Dans son ouvrage Pourquoi le travail social ? [Dunod, Paris, 2011], Saül Karsz précise que les professionnels qui œuvrent au sein d’institutions ne sauraient accueillir, traiter, accompagner tous types de difficultés ou de symptômes, toutes les misères. En résulte ce que l’auteur nomme la “misère solvable”, soit la partie de ladite misère dont le professionnel a reçu le mandat de s’occuper.
Les usagers investissent parfois des mécanismes de solvabilisation.
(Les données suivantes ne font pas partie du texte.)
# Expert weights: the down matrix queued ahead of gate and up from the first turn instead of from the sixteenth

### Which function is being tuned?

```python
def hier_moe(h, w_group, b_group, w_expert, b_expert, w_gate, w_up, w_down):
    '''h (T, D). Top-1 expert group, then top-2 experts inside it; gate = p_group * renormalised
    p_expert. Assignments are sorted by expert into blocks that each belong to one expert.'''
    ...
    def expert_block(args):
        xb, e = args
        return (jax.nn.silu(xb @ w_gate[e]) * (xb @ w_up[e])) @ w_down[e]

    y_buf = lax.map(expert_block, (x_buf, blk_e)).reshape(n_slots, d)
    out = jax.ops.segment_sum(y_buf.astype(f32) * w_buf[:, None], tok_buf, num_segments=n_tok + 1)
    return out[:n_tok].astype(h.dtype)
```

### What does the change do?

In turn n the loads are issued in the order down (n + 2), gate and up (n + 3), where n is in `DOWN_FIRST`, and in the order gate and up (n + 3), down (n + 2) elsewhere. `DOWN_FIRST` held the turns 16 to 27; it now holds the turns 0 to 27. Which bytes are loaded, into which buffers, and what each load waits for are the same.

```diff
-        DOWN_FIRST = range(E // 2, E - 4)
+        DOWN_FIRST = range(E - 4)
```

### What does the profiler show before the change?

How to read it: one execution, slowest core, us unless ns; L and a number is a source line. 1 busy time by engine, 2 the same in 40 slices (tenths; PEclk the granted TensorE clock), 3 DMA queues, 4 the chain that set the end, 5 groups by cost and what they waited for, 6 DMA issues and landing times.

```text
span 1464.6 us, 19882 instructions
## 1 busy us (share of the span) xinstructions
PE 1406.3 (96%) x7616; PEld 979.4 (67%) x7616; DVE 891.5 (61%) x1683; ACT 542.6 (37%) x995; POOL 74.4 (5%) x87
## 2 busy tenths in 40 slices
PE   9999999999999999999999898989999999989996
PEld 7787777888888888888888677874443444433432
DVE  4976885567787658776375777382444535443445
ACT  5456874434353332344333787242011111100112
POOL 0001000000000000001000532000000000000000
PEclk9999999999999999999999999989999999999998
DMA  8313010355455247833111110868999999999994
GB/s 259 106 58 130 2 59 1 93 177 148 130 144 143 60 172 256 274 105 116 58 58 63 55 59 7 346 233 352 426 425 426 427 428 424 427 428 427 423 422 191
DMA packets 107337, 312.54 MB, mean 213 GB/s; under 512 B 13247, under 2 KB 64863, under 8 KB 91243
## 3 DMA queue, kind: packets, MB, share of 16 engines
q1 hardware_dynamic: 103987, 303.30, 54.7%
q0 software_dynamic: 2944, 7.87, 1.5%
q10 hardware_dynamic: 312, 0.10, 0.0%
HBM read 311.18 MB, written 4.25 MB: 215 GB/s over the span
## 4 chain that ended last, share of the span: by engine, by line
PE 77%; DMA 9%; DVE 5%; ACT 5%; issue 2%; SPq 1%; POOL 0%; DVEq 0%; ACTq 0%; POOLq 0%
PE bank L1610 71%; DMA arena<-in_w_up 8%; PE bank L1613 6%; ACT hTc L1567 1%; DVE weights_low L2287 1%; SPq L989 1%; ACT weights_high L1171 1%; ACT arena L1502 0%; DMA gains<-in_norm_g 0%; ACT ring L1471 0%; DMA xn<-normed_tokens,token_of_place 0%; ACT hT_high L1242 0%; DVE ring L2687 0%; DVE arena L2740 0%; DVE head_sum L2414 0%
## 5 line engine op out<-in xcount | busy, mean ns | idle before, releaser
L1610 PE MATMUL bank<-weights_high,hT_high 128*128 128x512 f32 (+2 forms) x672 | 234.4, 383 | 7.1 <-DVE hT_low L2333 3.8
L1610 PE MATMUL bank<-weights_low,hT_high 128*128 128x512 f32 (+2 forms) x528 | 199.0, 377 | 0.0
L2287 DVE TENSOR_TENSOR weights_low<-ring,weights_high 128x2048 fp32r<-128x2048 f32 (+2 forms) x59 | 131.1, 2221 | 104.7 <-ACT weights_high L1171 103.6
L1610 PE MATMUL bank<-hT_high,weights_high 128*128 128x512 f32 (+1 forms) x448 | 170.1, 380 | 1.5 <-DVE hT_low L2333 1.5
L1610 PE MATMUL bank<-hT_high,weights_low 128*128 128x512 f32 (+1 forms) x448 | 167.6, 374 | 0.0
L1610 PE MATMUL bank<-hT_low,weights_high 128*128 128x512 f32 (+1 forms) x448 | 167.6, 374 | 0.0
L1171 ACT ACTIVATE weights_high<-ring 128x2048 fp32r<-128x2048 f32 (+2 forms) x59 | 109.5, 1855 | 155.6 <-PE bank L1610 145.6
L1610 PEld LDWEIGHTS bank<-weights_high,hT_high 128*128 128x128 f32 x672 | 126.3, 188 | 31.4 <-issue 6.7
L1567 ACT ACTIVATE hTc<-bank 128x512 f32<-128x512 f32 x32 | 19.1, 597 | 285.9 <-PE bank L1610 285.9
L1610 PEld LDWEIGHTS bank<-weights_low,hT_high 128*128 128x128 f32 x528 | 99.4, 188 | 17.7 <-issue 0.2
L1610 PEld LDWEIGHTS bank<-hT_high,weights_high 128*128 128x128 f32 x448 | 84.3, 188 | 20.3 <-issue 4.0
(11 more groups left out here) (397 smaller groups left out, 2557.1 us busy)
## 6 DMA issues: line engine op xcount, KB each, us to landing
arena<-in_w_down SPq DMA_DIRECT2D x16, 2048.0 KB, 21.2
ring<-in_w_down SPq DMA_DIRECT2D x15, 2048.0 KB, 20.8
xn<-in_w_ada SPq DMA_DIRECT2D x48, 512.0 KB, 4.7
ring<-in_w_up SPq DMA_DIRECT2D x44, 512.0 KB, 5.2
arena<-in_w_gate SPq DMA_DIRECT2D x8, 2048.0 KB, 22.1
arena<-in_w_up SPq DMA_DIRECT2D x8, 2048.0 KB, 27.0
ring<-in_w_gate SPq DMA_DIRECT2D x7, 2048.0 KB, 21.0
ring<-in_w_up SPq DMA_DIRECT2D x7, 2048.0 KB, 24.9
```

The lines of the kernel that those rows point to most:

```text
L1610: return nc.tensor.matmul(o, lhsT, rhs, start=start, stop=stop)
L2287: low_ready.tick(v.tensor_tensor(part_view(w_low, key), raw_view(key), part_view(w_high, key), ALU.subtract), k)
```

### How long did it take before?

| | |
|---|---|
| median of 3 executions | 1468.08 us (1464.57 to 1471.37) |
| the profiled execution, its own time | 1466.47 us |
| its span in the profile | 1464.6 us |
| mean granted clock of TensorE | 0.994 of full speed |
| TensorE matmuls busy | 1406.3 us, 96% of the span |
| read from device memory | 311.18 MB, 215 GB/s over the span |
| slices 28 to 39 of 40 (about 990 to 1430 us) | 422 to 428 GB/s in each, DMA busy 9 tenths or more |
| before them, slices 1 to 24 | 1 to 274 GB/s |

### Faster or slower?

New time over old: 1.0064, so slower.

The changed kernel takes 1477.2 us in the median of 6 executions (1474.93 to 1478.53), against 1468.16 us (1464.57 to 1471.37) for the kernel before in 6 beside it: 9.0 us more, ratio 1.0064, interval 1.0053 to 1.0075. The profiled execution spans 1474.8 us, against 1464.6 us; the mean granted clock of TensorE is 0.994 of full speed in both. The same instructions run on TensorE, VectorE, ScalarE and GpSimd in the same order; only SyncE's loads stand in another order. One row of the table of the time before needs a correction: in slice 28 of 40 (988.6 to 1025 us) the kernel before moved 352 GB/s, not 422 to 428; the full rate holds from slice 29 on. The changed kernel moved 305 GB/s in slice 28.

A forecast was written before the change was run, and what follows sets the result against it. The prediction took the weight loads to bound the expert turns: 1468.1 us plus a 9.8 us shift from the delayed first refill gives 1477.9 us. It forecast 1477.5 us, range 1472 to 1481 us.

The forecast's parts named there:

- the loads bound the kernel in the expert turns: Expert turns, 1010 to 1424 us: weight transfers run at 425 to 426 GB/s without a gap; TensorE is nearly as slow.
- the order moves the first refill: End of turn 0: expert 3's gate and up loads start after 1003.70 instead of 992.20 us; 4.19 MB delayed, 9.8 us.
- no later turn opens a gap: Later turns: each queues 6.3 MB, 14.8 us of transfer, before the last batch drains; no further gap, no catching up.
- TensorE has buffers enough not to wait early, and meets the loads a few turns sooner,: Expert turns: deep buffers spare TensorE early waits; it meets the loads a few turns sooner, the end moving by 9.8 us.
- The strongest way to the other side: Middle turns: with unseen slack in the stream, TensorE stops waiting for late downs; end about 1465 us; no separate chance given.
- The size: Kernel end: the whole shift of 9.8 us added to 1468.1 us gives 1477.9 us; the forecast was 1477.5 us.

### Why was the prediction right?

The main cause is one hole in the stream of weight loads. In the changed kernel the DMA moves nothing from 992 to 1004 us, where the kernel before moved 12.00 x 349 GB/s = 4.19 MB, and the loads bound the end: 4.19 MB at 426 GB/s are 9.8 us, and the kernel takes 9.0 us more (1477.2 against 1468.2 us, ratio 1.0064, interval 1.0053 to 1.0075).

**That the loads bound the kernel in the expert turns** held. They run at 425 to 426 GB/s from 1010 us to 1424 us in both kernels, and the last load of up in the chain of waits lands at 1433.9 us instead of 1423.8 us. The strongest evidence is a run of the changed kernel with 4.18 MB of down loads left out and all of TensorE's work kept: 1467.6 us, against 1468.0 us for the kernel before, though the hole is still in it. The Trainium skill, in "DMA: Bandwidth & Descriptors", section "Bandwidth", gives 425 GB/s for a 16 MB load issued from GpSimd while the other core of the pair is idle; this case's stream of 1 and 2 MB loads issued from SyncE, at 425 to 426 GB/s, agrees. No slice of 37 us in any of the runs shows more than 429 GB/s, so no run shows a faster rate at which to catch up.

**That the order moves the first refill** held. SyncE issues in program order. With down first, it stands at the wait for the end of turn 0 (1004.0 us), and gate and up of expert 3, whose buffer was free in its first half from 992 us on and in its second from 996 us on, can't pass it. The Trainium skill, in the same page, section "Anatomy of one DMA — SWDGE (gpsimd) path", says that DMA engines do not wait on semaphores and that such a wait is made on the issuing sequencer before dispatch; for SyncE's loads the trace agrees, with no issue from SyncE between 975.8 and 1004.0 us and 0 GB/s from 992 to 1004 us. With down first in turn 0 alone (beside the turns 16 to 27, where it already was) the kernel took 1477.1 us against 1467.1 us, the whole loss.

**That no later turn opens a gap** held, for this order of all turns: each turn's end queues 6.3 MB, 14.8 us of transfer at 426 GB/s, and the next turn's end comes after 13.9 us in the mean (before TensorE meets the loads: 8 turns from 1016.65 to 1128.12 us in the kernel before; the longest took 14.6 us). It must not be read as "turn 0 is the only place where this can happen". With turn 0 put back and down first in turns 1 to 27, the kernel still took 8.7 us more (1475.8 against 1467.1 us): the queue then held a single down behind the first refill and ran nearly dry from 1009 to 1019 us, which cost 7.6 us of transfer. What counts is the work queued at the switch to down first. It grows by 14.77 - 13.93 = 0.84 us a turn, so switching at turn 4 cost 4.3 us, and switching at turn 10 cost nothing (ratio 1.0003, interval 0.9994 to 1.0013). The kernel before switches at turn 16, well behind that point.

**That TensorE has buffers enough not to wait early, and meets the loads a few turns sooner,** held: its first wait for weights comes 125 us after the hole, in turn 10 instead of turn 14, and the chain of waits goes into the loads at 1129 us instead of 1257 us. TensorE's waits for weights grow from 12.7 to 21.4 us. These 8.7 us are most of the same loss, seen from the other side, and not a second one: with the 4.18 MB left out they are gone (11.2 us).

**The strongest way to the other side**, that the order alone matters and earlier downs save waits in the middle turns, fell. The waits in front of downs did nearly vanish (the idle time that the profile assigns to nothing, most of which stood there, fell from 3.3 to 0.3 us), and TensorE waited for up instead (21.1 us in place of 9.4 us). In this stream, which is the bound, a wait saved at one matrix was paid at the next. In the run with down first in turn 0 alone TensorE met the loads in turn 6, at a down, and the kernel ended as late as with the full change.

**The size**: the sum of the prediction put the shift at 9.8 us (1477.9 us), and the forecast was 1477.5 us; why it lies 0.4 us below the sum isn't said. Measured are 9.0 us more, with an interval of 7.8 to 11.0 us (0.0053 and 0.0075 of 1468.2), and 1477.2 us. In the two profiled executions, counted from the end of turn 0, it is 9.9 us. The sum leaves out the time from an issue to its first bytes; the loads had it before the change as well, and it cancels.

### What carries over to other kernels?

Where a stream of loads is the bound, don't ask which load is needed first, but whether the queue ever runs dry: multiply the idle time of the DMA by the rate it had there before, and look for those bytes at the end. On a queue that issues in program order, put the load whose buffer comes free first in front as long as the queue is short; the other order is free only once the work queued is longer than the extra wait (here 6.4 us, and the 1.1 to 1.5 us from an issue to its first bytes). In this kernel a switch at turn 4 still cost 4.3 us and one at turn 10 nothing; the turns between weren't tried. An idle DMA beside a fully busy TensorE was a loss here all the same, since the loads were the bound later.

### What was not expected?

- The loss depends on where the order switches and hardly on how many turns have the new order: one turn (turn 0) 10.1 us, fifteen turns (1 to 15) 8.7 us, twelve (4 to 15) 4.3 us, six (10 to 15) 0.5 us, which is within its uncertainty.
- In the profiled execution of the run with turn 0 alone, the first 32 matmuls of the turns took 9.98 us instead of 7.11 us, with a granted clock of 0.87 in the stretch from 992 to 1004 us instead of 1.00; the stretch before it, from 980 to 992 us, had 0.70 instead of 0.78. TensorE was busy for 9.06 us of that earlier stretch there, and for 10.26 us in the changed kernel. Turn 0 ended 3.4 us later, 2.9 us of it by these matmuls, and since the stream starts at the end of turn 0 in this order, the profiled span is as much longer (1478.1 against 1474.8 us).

A l’occasion des entretiens ou visites à domicile durant lesquels les professionnels tentent d’explorer les différents aspects de la situation des sujets, le récit élaboré par ces derniers n’est en rien un matériau froid, brut, exhaustif. Omissions, distorsion, minimisations, exagérations, falsifications conscientes ou inconscientes sont le b-a-ba de tout échange entre des parlêtres. La connaissance, sinon l’expertise que possède l’usager des institutions en général, de telle association ou service, de cet éducateur ou de cet assistant social en particulier, peut l’amener, éventuellement à son insu, à centrer son discours sur une difficulté plutôt qu’une autre, adopter une certaine tonalité dans la voix, à faire peu ou prou entrer ses difficultés singulières dans les cases juridico-administratives supposées adéquates et mobiliser certains affects professionnels fructueux. Nullement à blâmer, ces stratégies, qui sont le lot de tout un chacun, peuvent s’avérer une ressource certaine voire une condition de survie.
Les professionnels quant à eux peuvent investir, avec plus ou moins de réussite, la pratique du ski hors-piste. Chaque skieur confirmé sait que cette pratique n’est pas nécessairement synonyme de catastrophe et autres avalanches et peut même s’avérer propice à de prometteuses aventures. Elle exige néanmoins une certaine technicité et expérience. Il n’est pas impossible par ailleurs de faire de bien douloureuses chutes en se maintenant pourtant entre les balises rassurantes d’une piste verte.
Tout l’art de l’intervenant consistera à flirter avec les frontières de ses missions, bousculer les limites réelles (institutionnelles) et imaginaires (projetées, inventées) de son cadre d’intervention, fermer les yeux à demi, faire semblant de ne pas avoir entendu… A ce prix, il est possible d’intervenir sur la solvabilité de la misère et d’en modifier à la marge les coordonnées – c’est parfois dans la marge que se produisent des décalages décisifs, des avancées majeures. Il s’agit de se risquer à prendre position, à se saisir des marges de manœuvre dont chacun dispose. Risques aussi raisonnés que possible, balisés, réfléchis et arrimés à des postures éthiques argumentées. Mais risque tout de même, avec ce que cela comporte de potentielles conséquences délicates ou d’éventuelles réussites audacieuses, voire les deux à la fois selon la place du curseur (certains ratages sont salvateurs, certaines victoires désastreuses).
Il importe de ne pas considérer les deux précédents paragraphes comme étanches et indépendants. Il convient plutôt de souligner le jeu dialectique entre les mécanismes que l’usager mobilise et la cécité ou la clairvoyance de l’intervenant qui n’en voudrait rien (sa)voir ou à l’inverse saurait en jouer de manière rentable. Chacune de ces deux dimensions n’existe que par, contre, avec l’autre. La complexité réside dans l’analyse de leurs intrications. Si la solvabilité peut être considérée pour partie comme un fait, plus ou moins figé et indépendant des marges de manœuvre des intervenants, le rapport entretenu et les compromis passés avec ladite solvabilité peuvent permettre ou entraver certaines perspectives.